(SOURCE INFORMATION)

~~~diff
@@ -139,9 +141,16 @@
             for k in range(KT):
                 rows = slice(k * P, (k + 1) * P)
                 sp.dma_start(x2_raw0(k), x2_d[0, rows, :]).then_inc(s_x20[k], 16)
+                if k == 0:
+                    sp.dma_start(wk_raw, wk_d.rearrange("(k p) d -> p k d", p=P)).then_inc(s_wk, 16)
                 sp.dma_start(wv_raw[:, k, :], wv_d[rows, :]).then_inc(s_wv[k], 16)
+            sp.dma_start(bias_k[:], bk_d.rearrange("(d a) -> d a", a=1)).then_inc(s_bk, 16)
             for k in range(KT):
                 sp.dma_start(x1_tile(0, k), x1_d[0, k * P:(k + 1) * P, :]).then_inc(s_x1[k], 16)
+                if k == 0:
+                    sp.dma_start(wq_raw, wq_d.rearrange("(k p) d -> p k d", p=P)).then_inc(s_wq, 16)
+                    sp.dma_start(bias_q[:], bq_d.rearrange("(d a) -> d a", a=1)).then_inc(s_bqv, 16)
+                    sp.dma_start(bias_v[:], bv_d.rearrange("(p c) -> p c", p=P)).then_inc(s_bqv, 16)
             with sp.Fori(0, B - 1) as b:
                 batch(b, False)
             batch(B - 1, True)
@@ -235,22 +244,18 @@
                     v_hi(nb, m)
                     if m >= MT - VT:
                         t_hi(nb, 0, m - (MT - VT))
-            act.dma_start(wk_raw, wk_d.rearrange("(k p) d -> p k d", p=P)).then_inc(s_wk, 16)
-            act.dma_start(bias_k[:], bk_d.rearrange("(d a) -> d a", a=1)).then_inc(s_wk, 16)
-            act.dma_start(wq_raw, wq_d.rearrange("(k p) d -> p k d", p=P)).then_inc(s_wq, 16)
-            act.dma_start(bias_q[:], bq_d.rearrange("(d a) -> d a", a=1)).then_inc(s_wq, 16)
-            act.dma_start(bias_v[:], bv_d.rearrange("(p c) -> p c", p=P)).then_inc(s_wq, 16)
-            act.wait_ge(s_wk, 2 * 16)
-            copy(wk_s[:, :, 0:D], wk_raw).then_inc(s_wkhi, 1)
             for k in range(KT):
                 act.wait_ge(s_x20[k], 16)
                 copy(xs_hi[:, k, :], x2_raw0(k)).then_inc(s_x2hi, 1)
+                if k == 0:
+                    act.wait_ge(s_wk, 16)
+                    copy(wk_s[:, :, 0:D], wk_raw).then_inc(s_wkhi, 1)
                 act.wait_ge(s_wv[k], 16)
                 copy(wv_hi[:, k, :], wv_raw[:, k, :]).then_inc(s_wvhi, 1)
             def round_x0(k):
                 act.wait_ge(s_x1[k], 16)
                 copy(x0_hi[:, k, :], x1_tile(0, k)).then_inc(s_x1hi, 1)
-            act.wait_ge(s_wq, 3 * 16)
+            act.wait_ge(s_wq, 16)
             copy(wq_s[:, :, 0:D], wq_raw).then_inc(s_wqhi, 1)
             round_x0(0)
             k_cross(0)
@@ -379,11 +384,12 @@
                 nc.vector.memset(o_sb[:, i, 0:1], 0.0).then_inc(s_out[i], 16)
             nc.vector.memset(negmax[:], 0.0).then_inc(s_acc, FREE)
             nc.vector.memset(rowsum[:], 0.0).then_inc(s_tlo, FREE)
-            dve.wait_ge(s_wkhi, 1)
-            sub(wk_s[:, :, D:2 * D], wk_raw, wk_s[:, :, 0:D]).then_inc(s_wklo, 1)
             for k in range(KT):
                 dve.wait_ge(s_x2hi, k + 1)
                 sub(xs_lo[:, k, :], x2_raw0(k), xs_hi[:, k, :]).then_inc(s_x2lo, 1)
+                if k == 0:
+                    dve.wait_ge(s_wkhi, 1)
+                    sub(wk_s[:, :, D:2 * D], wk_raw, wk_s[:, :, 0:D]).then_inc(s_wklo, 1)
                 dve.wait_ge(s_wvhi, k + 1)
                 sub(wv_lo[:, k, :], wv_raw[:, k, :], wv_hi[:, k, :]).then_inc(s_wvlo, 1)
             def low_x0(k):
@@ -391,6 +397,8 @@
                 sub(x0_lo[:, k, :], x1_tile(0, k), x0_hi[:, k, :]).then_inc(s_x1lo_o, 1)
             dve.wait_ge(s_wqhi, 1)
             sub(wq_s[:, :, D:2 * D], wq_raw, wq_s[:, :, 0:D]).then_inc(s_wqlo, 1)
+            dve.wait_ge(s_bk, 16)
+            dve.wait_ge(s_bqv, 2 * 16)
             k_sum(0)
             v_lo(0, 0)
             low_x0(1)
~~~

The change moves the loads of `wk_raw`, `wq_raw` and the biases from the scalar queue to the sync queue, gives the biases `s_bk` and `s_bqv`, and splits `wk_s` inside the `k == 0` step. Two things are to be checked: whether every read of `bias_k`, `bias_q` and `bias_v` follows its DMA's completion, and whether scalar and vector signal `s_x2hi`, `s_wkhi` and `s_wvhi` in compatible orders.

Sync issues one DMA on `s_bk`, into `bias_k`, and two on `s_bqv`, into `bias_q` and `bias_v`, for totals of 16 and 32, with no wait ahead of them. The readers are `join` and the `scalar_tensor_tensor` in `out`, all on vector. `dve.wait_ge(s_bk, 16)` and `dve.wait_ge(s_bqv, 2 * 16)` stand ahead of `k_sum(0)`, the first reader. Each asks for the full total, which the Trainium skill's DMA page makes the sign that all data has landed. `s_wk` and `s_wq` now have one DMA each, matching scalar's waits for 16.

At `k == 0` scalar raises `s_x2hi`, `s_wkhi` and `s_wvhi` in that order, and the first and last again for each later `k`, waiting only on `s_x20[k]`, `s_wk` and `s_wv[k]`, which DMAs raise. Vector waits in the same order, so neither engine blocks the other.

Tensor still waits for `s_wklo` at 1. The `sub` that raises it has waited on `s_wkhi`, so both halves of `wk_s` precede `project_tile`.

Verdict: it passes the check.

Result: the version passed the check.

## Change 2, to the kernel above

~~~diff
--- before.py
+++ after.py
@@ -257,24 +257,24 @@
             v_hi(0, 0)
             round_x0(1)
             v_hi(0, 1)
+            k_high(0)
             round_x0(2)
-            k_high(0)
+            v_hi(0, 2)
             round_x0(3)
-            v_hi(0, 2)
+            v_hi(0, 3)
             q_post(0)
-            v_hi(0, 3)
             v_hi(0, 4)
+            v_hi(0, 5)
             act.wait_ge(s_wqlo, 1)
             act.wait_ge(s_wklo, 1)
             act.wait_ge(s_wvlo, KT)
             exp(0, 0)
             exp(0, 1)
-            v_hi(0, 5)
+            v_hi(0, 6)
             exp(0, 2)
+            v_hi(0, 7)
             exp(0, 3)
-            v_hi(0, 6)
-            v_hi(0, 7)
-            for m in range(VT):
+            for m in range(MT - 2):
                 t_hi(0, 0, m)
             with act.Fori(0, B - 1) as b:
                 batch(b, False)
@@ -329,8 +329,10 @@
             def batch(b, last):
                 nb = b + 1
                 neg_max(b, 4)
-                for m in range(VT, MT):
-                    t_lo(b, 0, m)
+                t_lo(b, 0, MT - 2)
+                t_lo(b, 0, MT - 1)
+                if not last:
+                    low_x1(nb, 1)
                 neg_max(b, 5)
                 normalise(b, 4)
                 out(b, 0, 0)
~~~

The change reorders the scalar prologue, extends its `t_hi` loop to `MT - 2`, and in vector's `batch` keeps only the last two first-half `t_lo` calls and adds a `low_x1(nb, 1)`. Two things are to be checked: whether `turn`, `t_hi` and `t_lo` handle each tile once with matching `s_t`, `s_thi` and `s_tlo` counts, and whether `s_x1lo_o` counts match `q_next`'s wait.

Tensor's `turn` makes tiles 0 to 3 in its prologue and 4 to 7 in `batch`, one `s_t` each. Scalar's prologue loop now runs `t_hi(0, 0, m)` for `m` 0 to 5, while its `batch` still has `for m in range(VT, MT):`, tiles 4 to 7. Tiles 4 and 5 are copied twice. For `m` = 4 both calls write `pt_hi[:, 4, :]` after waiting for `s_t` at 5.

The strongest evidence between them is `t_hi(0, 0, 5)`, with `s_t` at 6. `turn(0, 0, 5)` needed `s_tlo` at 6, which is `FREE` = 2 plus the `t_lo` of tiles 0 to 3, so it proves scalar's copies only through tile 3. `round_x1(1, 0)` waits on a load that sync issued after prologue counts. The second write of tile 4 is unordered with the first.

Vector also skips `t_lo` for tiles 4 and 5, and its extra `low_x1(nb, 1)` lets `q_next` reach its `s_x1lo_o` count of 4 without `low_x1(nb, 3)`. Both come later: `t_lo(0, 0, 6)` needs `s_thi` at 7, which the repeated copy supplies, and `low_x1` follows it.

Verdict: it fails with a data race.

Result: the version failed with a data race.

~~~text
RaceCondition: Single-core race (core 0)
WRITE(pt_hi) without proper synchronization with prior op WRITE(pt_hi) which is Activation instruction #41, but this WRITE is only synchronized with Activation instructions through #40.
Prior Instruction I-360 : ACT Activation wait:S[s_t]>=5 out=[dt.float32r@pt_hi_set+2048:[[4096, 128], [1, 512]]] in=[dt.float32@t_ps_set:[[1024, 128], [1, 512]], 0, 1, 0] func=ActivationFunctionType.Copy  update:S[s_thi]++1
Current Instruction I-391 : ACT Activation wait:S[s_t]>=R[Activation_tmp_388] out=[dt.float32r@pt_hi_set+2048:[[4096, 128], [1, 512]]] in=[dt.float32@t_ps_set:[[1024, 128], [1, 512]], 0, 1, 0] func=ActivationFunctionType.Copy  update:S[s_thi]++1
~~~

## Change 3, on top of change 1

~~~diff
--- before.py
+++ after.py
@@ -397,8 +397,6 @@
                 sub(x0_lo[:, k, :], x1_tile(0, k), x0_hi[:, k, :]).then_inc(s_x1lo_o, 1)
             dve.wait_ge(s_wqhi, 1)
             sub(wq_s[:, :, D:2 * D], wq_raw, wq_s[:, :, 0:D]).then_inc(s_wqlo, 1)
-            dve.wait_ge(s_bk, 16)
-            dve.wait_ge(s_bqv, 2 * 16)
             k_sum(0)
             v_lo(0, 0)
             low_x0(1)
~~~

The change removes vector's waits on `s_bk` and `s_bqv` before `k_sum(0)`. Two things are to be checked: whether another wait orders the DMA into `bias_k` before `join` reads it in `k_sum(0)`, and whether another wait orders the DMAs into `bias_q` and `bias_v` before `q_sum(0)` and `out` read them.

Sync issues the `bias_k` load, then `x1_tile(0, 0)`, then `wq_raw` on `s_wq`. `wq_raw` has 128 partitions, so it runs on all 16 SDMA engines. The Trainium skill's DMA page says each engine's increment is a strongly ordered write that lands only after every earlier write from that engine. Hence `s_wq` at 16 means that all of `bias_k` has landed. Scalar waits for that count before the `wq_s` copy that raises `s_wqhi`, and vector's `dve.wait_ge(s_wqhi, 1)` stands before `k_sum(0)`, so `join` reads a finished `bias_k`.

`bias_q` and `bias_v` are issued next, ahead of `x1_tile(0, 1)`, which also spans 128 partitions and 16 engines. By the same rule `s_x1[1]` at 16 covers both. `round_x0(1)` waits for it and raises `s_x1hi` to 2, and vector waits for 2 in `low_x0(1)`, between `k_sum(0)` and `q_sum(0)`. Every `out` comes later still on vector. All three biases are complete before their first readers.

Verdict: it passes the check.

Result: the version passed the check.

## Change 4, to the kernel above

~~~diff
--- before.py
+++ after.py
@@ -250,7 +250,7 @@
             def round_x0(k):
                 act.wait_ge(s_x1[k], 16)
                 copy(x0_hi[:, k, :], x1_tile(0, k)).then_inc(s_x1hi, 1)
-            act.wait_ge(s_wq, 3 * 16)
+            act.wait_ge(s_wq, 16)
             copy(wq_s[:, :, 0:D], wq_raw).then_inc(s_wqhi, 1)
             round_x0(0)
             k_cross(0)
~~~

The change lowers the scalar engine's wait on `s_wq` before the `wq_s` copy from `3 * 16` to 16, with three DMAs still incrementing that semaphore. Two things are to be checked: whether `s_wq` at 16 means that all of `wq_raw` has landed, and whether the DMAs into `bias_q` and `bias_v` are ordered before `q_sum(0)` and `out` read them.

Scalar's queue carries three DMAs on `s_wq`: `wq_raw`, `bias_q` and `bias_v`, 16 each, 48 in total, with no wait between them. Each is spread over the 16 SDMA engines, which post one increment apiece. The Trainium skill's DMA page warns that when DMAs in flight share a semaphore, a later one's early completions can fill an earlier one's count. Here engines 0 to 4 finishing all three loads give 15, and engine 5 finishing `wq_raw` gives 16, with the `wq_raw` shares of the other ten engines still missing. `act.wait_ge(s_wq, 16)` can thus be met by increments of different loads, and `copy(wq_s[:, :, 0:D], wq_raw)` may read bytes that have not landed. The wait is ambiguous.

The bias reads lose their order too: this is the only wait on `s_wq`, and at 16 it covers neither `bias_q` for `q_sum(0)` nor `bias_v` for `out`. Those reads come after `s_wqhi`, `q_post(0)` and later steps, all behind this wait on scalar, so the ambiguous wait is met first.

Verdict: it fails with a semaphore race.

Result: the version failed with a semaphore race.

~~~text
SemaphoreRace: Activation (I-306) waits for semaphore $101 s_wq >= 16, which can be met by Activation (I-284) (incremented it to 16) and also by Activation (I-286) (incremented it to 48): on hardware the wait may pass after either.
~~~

(End SOURCE INFORMATION)

# YOUR ASSIGNMENT
For the lines above, output exactly those from the line containing "The change moves" through the line containing "Sync issues one", and skip the others.

# SOLUTION FOR THIS PROBLEM
The change moves the loads of `wk_raw`, `wq_raw` and the biases from the scalar queue to the sync queue, gives the biases `s_bk` and `s_bqv`, and splits `wk_s` inside the `k == 0` step. Two things are to be checked: whether every read of `bias_k`, `bias_q` and `bias_v` follows its DMA's completion, and whether scalar and vector signal `s_x2hi`, `s_wkhi` and `s_wvhi` in compatible orders.

Sync issues one DMA on `s_bk`, into `bias_k`, and two on `s_bqv`, into `bias_q` and `bias_v`, for totals of 16 and 32, with no wait ahead of them. The readers are `join` and the `scalar_tensor_tensor` in `out`, all on vector. `dve.wait_ge(s_bk, 16)` and `dve.wait_ge(s_bqv, 2 * 16)` stand ahead of `k_sum(0)`, the first reader. Each asks for the full total, which the Trainium skill's DMA page makes the sign that all data has landed. `s_wk` and `s_wq` now have one DMA each, matching scalar's waits for 16.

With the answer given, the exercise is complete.